Beyond the potential for progress in understanding and maybe treating DS, the work by Lawrence’s group also brings hope to studying some long-troubling questions in basic cell biology, namely what the heck is all that repetitive DNA and non-coding RNA doing in the nucleus, and what are the previously unexpected roles they may play in genome regulation. Stay tuned.
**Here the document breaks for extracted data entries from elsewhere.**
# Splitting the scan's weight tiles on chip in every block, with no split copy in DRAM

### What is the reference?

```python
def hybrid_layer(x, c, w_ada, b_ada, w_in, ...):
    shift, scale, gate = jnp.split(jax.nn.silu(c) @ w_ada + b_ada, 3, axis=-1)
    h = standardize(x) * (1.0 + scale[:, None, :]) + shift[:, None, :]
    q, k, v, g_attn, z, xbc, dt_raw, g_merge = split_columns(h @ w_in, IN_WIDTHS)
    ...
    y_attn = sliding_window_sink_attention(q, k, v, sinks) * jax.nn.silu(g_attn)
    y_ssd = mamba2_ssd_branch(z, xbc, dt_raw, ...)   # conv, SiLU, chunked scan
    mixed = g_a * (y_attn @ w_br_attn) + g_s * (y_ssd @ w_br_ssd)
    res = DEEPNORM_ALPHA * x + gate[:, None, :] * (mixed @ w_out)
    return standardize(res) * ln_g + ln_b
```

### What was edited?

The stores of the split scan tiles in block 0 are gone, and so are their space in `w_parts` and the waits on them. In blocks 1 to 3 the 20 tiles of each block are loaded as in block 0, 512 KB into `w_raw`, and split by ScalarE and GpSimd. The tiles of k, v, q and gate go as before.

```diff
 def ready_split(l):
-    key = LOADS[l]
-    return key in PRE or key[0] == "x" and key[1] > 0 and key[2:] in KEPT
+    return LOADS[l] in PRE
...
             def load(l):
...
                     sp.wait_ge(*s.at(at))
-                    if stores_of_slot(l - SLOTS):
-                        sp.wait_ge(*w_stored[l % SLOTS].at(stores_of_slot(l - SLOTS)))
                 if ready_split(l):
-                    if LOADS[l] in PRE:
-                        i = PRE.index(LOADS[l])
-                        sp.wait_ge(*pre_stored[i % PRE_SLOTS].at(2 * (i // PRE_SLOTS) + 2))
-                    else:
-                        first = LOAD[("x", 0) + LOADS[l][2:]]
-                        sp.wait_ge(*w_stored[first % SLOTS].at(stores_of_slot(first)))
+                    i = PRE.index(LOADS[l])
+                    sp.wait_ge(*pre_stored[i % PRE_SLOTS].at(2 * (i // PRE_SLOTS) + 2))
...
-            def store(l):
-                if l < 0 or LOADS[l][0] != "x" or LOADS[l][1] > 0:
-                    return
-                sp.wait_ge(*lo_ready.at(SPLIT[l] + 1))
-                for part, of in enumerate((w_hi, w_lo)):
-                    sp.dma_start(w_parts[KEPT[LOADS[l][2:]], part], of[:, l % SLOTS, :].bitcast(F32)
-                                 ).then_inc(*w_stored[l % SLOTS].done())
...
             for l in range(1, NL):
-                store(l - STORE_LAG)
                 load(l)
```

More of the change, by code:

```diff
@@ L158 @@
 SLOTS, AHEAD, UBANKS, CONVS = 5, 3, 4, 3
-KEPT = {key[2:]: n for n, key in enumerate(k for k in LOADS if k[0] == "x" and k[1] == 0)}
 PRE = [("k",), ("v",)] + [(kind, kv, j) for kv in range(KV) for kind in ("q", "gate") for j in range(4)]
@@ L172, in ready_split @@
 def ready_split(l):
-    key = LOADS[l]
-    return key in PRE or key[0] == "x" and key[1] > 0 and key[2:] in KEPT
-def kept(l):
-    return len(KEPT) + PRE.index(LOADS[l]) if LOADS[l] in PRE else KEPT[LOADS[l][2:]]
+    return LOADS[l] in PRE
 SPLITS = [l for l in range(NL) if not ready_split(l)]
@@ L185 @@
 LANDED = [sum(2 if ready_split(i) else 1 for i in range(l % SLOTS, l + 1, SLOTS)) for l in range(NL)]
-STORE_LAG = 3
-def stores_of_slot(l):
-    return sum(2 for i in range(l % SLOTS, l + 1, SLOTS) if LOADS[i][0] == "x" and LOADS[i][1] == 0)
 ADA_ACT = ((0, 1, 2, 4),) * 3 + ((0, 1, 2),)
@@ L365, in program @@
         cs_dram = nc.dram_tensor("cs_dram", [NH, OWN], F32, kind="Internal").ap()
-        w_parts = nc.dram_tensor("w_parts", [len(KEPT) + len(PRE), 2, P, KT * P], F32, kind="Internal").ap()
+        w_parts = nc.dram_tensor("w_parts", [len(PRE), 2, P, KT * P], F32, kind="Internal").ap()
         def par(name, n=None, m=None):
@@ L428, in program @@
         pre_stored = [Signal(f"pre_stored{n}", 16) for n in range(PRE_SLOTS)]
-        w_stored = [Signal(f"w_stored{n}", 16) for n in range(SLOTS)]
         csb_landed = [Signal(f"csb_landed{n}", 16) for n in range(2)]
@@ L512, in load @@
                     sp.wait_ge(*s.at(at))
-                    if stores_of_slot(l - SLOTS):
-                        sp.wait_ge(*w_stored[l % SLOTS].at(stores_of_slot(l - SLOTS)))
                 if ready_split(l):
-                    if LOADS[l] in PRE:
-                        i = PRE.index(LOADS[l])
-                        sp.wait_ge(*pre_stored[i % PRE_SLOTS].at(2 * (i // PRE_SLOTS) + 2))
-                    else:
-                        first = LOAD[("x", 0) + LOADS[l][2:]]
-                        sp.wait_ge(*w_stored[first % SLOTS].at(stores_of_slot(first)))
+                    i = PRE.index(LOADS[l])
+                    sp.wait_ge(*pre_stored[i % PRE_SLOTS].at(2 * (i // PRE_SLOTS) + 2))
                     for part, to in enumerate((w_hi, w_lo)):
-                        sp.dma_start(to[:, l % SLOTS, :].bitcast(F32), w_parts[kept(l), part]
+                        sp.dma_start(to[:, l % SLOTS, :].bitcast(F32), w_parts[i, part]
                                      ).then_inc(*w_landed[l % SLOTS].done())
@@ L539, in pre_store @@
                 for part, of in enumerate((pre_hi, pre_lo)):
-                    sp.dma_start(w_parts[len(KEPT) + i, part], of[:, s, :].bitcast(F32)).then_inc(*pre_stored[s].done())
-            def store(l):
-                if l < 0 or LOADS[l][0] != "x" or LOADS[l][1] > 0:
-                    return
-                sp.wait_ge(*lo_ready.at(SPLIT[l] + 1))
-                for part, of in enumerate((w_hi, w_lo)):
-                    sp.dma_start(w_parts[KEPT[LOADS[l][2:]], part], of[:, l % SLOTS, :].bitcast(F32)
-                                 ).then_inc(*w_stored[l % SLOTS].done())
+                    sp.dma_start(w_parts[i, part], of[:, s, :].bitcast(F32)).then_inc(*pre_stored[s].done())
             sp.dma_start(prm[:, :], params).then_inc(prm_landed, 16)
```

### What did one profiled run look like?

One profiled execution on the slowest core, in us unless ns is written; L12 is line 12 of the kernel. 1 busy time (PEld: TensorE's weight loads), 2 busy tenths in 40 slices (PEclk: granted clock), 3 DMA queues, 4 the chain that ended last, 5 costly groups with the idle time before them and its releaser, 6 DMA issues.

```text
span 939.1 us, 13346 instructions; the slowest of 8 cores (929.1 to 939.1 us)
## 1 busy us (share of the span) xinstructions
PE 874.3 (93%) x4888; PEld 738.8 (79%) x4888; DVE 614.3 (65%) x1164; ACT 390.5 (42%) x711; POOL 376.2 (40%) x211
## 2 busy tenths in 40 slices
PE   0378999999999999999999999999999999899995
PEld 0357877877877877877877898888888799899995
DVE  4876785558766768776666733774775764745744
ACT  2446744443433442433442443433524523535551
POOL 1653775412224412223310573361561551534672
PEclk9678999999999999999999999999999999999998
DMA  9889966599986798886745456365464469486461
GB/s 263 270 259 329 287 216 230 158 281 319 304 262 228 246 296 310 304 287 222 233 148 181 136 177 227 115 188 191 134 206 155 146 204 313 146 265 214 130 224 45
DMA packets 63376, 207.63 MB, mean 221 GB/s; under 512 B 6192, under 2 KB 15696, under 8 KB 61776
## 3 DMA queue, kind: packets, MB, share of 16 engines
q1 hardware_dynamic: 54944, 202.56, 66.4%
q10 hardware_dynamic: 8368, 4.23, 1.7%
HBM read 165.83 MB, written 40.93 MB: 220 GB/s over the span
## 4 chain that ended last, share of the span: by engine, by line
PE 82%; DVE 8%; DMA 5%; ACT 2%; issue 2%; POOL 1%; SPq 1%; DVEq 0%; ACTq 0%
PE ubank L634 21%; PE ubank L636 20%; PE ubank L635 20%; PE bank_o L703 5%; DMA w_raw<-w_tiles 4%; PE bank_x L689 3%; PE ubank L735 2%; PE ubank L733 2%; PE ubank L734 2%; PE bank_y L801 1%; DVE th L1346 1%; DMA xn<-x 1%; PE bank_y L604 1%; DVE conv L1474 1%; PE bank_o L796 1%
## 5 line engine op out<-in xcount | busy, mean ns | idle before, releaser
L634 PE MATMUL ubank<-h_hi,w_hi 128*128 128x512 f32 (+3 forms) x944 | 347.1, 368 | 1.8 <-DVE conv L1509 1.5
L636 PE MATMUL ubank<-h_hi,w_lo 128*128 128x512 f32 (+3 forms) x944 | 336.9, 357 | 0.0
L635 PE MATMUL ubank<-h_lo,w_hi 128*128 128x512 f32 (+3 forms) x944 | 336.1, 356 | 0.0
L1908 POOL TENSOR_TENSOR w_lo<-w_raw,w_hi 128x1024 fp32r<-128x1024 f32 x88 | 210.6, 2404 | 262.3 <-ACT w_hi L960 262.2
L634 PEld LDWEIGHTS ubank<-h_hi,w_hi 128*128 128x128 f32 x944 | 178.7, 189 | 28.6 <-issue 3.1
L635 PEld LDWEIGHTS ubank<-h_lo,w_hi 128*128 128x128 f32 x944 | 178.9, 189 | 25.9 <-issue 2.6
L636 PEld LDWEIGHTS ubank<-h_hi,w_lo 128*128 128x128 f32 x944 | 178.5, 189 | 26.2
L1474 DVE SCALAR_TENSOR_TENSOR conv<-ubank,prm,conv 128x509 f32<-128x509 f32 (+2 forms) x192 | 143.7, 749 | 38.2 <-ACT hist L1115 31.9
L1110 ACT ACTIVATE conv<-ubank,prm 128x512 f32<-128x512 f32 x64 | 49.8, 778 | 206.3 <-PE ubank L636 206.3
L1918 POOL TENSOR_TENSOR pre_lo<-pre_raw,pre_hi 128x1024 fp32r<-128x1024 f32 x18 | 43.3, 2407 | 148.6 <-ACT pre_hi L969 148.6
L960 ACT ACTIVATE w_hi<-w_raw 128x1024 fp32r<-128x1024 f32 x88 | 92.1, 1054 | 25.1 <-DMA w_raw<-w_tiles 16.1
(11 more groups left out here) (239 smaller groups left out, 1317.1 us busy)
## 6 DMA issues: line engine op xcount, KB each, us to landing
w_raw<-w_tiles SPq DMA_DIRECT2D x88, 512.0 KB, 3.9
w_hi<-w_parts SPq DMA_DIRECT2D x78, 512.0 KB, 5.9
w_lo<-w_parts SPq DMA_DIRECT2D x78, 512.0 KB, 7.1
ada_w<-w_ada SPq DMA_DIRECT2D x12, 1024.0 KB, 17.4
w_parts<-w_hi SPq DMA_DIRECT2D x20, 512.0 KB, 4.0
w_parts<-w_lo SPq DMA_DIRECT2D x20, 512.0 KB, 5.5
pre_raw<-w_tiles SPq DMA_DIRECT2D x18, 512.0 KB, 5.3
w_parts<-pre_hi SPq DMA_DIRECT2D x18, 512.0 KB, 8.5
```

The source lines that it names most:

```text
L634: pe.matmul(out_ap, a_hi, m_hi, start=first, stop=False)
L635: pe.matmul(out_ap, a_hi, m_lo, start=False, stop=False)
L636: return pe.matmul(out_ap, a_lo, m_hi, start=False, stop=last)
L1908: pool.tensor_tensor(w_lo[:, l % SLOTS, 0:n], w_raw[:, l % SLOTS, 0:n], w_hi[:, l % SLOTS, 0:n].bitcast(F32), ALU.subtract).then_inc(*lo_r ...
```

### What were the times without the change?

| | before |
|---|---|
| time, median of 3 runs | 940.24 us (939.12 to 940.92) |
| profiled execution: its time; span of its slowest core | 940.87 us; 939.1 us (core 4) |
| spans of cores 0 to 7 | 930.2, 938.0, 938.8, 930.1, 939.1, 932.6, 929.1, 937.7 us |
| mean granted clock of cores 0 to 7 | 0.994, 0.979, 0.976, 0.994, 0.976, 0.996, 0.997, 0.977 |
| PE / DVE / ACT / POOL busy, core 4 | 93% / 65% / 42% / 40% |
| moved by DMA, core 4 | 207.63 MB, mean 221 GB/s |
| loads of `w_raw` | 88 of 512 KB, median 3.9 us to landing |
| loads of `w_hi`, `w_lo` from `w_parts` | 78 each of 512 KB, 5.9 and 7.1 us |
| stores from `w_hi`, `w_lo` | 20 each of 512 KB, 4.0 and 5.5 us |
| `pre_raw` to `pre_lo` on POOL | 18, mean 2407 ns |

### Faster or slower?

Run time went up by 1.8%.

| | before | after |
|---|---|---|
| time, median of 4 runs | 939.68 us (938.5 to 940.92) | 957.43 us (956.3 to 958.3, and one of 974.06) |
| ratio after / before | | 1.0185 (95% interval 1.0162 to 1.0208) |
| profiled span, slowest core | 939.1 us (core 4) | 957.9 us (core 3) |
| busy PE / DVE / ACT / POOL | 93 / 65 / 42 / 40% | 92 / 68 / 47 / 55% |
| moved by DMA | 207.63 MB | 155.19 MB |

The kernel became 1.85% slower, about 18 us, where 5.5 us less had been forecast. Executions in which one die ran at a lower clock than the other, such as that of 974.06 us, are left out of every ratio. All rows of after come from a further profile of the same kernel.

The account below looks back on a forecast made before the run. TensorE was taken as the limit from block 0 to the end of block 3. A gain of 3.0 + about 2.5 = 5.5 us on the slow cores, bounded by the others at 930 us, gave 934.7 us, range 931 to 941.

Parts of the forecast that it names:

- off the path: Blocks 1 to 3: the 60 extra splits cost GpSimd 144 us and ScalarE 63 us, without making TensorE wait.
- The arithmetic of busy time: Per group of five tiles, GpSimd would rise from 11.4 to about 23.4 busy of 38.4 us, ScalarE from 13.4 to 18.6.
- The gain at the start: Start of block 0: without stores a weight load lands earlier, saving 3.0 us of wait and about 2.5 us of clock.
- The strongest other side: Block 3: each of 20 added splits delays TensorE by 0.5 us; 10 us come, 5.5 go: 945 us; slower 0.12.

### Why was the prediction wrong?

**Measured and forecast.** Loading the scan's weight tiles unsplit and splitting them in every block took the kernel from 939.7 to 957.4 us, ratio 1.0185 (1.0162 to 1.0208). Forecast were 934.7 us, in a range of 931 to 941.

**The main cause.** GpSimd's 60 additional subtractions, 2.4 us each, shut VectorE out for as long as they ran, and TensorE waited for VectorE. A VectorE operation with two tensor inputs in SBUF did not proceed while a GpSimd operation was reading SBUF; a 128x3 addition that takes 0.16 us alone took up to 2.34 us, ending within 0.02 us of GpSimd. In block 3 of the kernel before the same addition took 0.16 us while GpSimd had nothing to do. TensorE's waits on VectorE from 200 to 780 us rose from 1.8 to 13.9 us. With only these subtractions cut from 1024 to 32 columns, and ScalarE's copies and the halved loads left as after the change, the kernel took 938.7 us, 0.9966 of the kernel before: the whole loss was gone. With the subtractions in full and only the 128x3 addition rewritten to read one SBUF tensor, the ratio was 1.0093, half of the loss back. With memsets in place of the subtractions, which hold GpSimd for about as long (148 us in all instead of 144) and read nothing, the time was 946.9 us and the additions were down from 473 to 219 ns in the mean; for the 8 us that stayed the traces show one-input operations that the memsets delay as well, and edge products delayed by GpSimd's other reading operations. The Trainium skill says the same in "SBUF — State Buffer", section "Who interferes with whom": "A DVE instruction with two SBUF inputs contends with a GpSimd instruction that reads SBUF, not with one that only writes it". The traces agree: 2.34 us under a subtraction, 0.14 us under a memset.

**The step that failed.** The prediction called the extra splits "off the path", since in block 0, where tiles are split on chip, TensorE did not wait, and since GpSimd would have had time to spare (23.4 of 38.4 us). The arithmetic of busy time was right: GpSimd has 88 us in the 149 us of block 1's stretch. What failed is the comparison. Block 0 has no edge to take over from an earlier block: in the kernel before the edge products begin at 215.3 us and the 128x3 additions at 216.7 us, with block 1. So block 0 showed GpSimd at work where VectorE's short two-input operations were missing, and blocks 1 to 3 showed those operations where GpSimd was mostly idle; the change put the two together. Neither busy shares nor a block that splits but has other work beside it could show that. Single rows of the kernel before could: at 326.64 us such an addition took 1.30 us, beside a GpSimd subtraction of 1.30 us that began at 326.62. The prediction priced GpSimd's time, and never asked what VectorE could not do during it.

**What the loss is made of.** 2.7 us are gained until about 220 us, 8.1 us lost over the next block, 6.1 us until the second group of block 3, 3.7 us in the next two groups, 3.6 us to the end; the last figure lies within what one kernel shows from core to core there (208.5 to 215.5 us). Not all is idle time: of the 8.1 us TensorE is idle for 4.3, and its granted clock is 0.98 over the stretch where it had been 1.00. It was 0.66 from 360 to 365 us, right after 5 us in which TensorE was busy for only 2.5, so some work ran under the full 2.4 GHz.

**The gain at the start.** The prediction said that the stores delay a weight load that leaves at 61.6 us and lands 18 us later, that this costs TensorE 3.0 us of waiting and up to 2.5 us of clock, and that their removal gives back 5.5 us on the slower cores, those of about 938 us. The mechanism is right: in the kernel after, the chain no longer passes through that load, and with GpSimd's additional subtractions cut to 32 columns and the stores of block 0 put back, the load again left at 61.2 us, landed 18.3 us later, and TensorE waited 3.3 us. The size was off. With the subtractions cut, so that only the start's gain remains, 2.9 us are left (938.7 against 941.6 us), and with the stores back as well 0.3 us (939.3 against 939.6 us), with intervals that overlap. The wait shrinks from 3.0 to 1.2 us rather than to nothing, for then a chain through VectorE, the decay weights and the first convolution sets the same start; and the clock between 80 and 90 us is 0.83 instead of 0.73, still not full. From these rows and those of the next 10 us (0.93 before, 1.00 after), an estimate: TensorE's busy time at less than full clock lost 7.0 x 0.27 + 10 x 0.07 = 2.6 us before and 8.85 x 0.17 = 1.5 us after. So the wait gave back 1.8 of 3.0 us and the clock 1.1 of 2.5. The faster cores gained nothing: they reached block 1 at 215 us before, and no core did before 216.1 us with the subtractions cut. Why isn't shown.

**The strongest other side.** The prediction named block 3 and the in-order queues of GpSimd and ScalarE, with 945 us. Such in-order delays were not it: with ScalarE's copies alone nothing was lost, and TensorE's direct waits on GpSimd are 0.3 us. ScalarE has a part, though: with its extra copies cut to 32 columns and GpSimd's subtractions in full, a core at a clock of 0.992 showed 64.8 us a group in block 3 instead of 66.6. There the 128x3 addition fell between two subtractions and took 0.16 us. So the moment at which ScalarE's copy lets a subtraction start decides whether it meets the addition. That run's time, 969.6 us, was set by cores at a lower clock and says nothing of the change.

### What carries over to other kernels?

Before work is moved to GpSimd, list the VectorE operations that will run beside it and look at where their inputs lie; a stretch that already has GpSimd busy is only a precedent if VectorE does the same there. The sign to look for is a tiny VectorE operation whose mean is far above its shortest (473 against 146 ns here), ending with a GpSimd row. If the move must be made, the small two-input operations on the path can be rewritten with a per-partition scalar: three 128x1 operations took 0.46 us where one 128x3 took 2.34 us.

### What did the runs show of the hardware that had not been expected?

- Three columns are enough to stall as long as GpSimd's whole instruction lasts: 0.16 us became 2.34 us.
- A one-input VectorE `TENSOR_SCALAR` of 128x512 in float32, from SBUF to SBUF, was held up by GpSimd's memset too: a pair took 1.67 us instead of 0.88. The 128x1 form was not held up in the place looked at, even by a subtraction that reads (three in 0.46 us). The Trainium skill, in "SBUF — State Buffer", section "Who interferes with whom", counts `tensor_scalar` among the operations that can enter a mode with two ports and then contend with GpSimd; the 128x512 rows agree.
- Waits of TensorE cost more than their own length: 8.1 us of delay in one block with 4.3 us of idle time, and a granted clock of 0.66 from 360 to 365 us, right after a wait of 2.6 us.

It is important to make two final points. There is a strong sense of community for people with DS and other related problems, and there can be resentment toward efforts to “correct” it because it implies that DS people are somehow less than “normal.” Of those people I would ask that this research be seen in light of working toward preventing specific health and learning disabilities that often make DS people’s lives an endless series of medical and social emergencies. Second, any thought of this being a “cure” should be seen in the far-off future. I see a good 5 years of work before treatments for tissue-specific problems can be identified and perhaps treated in some cases. Any thoughts of “chromosome therapy” should be at least 5 more years away. In the meantime, there is now, at last, a tool to investigate the nitty gritty details of how this all-too-common chromosome glitch disrupts normal growth and development.
11:28 AM PT: UPDATE. many thanks, all, for your rec's. This is the obligatory thank you for putting on the wreck list for the first time. I'm very pleased to see such enthusiasm for science here. Nothing like a sea of rational, caring, inquisitive, reality-based people. Guess that's a left wing tendency.